Я назвал эту главу «Меньшевик». Может быть, не очень удачно: человеческая личность, со всеми ее атрибутами, не укладывается в четко разграфленные геометрические фигуры. Но мне всегда казалось, да и теперь кажется, что он был близок в чем-то Плеханову, во всяком случае во взгляде на Россию, отсюда его слова о «зонтике», которые он любил повторять, особенно в последние годы, когда наше общество понемногу начало избавляться от владевшего им паралича... Его рассуждения тех лет напоминали мысли, высказанные Плехановым после свержения Временного правительства: «Не потому огорчают меня события последних дней, что я не хотел торжества рабочего класса в России, а именно потому, что я призываю его всеми силами души. Но для рабочего класса не может быть большего исторического несчастья, как захват власти, когда он к этому еще не готов. Несвоевременно захватив политическую власть, русский пролетариат не совершит социальной революции, а только вызовет гражданскую войну, которая в конце концов заставит его отступить далеко назад от позиций, завоеванных в феврале и марте нынешнего года».
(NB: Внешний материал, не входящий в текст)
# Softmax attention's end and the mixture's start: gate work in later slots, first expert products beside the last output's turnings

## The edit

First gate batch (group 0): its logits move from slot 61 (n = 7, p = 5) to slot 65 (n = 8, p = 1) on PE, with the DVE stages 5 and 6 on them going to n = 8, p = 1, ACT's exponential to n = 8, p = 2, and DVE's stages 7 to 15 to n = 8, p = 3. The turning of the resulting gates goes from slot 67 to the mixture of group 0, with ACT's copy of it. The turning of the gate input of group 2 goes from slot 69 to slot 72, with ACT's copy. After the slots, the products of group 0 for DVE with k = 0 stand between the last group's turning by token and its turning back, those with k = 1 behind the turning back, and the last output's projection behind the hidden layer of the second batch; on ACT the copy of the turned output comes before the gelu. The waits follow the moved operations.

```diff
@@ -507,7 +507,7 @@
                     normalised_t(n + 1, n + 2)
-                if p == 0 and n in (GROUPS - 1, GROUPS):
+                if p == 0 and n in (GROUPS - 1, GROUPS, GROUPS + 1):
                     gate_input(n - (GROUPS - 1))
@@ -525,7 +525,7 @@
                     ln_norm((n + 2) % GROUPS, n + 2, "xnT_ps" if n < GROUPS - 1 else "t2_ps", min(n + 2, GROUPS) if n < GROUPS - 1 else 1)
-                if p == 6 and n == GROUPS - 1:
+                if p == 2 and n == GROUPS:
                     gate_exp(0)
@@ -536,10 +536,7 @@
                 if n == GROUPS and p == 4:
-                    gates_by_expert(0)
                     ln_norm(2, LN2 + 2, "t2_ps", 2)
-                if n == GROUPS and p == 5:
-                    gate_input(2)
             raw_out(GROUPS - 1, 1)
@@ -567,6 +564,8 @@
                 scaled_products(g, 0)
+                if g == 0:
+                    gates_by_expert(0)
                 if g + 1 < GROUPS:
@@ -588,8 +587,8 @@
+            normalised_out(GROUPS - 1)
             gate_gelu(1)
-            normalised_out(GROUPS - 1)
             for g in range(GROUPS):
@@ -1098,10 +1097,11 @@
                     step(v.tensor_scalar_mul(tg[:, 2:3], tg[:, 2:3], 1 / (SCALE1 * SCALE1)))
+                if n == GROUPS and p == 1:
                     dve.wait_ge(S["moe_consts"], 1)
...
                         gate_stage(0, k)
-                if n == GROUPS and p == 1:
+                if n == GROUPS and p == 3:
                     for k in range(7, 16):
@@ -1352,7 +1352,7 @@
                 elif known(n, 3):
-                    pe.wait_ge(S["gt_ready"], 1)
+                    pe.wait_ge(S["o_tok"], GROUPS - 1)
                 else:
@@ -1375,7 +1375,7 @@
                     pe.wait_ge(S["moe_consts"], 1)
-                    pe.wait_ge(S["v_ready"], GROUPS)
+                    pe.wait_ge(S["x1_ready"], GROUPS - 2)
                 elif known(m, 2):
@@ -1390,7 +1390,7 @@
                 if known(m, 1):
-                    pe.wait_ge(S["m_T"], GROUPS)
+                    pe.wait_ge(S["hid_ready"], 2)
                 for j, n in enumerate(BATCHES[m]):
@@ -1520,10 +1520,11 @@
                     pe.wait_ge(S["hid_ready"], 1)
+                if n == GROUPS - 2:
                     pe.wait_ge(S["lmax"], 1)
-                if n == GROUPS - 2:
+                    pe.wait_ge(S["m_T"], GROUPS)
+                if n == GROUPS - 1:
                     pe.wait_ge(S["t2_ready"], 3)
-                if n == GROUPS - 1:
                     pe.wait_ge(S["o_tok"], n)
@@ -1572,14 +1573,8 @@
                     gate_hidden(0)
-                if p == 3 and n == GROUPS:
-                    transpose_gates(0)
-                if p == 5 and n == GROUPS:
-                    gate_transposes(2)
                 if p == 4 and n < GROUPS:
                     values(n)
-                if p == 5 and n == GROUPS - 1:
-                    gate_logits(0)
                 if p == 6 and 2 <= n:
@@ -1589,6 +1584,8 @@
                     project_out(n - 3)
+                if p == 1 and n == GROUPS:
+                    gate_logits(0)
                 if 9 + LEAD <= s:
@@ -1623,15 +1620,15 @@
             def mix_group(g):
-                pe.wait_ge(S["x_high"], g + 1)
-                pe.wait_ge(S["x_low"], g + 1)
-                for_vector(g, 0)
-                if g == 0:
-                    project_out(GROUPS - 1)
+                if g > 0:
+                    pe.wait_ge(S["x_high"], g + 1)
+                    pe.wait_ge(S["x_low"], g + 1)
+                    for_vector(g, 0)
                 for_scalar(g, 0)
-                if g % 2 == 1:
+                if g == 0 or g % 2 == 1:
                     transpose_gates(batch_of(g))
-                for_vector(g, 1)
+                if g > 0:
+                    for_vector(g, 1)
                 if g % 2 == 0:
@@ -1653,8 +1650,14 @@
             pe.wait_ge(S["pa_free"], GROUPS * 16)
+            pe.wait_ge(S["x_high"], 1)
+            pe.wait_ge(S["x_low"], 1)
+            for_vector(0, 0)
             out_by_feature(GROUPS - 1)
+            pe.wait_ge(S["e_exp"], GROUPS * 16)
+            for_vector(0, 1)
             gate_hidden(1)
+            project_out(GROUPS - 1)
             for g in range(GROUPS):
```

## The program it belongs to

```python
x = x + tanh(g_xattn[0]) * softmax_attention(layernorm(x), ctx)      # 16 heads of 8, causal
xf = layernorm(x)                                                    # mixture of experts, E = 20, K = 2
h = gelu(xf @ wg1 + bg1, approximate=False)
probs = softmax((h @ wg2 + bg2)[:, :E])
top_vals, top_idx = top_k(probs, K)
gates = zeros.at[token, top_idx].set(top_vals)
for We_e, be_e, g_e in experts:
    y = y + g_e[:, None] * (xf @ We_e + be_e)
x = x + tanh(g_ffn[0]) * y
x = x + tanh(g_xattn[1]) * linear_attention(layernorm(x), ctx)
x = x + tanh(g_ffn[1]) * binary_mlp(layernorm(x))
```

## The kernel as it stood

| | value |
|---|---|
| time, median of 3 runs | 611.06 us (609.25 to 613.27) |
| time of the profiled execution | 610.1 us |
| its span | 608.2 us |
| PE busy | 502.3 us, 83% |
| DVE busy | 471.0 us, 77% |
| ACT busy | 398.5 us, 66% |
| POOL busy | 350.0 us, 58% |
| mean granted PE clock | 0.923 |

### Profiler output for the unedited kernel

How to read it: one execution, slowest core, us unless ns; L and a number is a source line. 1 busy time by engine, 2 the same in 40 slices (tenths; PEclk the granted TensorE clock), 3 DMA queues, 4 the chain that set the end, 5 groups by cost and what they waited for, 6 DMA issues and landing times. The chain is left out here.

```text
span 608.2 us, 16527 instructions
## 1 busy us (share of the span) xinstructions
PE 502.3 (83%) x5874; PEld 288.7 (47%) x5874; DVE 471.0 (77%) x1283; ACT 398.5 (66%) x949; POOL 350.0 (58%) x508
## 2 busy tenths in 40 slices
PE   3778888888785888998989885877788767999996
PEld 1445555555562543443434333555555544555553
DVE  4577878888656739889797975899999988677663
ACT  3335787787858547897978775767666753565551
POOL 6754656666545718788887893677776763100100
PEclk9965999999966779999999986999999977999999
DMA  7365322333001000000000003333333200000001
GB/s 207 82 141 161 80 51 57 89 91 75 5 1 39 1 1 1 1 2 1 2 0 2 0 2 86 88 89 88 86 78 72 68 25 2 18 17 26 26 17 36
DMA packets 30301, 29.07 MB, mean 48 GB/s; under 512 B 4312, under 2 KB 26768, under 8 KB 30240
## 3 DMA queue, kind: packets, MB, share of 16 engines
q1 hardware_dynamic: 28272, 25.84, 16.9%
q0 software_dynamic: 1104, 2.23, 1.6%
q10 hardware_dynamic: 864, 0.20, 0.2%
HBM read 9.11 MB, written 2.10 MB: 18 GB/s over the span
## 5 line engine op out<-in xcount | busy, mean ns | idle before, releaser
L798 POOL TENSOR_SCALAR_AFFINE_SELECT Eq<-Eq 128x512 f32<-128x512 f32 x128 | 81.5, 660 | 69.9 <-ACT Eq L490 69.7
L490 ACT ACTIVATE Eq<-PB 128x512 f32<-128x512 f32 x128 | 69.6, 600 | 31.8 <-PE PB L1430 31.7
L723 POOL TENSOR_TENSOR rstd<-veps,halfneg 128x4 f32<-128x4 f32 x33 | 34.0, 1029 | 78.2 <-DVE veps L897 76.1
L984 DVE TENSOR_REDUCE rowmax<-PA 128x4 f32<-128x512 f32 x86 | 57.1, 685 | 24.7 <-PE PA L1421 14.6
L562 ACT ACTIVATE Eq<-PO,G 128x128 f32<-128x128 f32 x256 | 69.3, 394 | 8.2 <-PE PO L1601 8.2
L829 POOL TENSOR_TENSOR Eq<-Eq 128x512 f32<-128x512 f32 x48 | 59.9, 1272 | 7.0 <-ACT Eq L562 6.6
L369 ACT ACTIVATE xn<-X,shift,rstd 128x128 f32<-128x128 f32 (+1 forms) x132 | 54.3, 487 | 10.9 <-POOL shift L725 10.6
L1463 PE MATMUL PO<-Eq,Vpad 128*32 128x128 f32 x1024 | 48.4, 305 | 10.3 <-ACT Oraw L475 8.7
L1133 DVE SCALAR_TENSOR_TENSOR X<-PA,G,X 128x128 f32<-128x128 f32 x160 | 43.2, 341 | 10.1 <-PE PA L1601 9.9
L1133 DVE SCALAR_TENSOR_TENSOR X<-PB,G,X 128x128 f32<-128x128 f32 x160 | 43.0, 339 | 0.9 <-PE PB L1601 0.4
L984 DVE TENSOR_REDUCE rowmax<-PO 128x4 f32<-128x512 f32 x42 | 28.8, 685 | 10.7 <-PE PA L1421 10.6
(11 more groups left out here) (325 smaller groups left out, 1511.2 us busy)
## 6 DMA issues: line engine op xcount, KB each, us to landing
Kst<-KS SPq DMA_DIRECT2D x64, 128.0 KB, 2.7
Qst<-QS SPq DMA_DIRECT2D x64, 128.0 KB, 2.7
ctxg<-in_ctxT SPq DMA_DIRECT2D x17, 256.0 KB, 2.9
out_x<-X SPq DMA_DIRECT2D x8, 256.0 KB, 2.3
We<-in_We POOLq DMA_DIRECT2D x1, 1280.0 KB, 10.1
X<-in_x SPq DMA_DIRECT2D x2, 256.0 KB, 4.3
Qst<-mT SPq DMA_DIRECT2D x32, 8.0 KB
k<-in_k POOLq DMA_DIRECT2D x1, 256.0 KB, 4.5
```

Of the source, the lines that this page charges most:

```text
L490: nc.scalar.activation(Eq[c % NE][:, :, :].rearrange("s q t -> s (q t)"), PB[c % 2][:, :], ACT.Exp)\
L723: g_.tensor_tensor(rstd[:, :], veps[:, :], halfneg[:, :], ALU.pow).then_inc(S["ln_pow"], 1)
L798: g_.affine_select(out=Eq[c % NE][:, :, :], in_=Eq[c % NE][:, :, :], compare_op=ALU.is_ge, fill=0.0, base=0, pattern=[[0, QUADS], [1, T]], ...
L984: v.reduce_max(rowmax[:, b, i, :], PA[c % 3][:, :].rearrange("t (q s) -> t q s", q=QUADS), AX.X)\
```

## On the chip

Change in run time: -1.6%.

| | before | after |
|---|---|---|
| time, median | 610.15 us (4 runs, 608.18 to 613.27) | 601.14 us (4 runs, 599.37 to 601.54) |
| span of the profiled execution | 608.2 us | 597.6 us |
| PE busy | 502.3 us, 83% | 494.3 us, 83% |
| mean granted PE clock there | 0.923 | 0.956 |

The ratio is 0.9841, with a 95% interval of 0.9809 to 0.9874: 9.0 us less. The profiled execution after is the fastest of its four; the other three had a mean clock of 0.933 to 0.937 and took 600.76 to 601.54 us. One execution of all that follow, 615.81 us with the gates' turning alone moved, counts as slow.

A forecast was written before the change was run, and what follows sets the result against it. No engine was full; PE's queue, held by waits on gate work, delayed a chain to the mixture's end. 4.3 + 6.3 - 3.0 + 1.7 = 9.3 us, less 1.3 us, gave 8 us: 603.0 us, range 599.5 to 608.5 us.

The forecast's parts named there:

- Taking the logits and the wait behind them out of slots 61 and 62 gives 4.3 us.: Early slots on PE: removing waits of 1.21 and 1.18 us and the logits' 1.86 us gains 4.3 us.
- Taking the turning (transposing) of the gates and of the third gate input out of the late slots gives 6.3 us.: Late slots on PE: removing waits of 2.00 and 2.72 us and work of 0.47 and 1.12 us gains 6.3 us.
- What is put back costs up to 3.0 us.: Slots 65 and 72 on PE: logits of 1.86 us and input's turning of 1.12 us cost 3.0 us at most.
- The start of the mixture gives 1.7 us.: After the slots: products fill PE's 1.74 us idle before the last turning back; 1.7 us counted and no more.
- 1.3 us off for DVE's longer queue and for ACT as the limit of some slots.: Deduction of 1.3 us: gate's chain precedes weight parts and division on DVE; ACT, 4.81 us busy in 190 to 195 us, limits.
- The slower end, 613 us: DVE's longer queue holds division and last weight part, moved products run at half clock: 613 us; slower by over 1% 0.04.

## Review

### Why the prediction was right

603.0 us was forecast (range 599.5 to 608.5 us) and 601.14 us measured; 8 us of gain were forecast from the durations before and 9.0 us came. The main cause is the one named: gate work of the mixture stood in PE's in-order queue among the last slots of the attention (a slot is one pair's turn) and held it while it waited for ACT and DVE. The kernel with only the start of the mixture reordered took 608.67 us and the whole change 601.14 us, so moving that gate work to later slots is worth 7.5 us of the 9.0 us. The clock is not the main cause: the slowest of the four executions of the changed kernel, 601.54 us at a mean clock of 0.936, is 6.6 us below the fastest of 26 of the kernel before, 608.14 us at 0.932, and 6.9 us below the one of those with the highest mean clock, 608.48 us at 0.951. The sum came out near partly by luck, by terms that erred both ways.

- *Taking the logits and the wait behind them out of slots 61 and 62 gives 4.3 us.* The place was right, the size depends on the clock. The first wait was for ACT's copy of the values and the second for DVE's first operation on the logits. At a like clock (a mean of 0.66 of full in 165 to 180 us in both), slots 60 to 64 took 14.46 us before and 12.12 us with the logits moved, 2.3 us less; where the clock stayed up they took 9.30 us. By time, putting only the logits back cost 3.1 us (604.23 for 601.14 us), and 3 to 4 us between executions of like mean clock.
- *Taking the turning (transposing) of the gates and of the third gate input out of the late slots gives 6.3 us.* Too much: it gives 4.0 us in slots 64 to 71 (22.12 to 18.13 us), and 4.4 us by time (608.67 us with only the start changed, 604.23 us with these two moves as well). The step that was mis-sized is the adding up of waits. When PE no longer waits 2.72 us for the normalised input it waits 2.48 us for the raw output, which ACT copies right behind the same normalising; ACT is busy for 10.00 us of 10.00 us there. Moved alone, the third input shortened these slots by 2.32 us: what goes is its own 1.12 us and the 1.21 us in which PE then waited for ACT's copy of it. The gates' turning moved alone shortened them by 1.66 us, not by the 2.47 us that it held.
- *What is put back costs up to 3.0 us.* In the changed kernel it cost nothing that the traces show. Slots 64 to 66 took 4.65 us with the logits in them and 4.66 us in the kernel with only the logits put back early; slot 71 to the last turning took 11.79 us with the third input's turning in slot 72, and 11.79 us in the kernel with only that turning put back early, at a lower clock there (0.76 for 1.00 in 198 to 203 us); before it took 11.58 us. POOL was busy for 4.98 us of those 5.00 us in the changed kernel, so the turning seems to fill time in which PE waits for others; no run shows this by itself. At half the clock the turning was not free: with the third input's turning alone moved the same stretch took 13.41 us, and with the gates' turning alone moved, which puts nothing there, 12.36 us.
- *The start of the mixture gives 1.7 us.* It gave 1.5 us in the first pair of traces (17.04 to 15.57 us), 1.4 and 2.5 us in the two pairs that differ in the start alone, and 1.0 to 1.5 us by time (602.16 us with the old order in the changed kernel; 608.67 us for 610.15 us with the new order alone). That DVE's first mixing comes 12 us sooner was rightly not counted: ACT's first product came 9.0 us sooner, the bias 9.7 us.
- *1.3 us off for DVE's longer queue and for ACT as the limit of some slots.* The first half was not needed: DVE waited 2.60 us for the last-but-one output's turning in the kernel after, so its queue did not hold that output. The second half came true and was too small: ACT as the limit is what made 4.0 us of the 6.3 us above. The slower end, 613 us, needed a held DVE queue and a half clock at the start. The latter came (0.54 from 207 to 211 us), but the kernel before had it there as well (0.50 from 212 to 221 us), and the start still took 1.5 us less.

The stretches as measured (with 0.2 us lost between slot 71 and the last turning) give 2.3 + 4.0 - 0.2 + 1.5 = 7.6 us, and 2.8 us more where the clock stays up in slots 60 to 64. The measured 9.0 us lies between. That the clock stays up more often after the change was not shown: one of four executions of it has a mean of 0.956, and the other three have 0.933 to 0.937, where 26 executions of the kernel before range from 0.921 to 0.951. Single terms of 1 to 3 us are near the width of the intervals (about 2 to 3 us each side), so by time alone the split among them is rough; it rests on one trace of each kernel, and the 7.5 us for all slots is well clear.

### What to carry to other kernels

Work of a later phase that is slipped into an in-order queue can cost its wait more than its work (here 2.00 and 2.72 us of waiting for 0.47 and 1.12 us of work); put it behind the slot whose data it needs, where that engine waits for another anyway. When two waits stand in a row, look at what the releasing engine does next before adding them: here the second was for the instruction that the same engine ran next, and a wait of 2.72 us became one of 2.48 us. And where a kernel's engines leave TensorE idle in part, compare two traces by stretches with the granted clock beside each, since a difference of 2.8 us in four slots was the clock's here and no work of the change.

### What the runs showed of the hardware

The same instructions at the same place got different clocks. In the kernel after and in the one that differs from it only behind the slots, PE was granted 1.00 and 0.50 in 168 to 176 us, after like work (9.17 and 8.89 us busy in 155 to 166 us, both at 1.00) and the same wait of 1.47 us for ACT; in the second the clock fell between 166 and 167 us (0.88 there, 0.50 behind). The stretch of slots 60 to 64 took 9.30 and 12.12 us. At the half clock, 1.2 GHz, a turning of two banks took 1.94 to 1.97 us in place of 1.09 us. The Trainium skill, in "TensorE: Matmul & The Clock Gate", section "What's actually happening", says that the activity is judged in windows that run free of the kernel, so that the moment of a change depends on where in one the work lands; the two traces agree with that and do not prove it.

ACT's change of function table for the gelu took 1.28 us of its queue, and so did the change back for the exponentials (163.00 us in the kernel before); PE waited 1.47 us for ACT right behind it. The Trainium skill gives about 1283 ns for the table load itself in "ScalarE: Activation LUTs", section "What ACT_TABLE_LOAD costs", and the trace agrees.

Дядя Боря был переплетчиком, он знал — другим нужны его руки, голову он оставлял себе... У французского психолога Сержа Московичи мне встретилась цитата из Солона: «Один отдельно взятый афинянин — это хитрая лисица, но когда афиняне собираются на народные собрания, уже имеешь дело со стадом баранов». И еще уже из Мопассана: «Сколько раз я говорил, что разум облагораживается и возвышается, когда мы существуем в одиночку, и что он угнетается и принижается, когда мы перемешиваемся с другими людьми».

Дядя Боря не был «бараном», он никогда не кричал «Ура!» или «Расстрелять!», как это делали многие. Он, употребляя выражение Сержа Московичи, не был «человеком толпы», он смотрел на нее, на толпу, и на все вокруг с усмешкой, скепсисом, порой переходившим в сарказм.. Он достаточно перевидел, пережил, перечувствовал, чтобы, оберегая свою независимость, не поддаваться ни суете тщеславных притязаний, ни общему гипнозу. Он был философ. «Доморощенный философ», как называла его моя мать, раздраженная его скептицизмом. «Еврейский философ», как сказал бы я...

Но однажды я присутствовал при его споре с человеком, принадлежавшем к поколению, находившемуся между нашими — дядибориным и моим. Речь зашла о «керосинщиках», тех, кто сжигал себя в знак протеста в саратовской тюрьме. И вообще — о тех, кто отдавал свою жизнь за мечту, за надежду на счастливое будущее для всех... Оппонент дяди Бори с рассудительно доказывал, до чего нелепы были стремления этих людей, приносивших свои жизни в жертву другим... Единственный раз видел я дядю Борю таким разгоряченным, голубые огни растопили всегдашний ледок в его глазах:

— Это было нужно... Нужно... Мы думали... И готовы были пожертвовать всем... Человек живет не только для себя... Иначе он бы не был человеком...

— И какой, скажите, во всем этом был смысл?..

Дядя Боря не ответил, только махнул рукой...

У него была семья — жена, сын... Его искусство переплетания книг славилось в Астрахани... Когда мне исполнилось 15 лет, бабушка и тетя Муся, у которой мы жили, подарили мне «Дон-Кихота», дядя Боря переплел его — первый перевод на русский язык — в зеленый, с вида напоминающий бархат, переплет. Он был очень красив, и мне — по многим причинам — так жаль было спустя почти пятьдесят лет с этой книгой расставаться...

Нет, дядя Боря не был Дон-Кихотом, человеком действия. Он был человеком мысли, что являлось необычным и почти крамольным в те годы, когда «думать» надо было «как все», точнее — как велено сверху...

Глава вторая


БОЛЬШЕВИК

Их было четверо — братьев и сестер: самый старший Илья, затем Раиса, Вера и Михаил — мой отец. Еще трое детей умерли от туберкулеза. От той же болезни умер и мой дед Готтиль (или Готт) Гердт — так писалась в ту пору наша фамилия — он родился в 1868 и умер в 1911 году, сорока трех лет. Он служил приказчиком в магазине готового платья, принадлежавшем его брату. Готтиль очень любил свою жену Тэму (Тамару) и говорил, сватаясь: «Если мне ее не дадут, я повешусь!»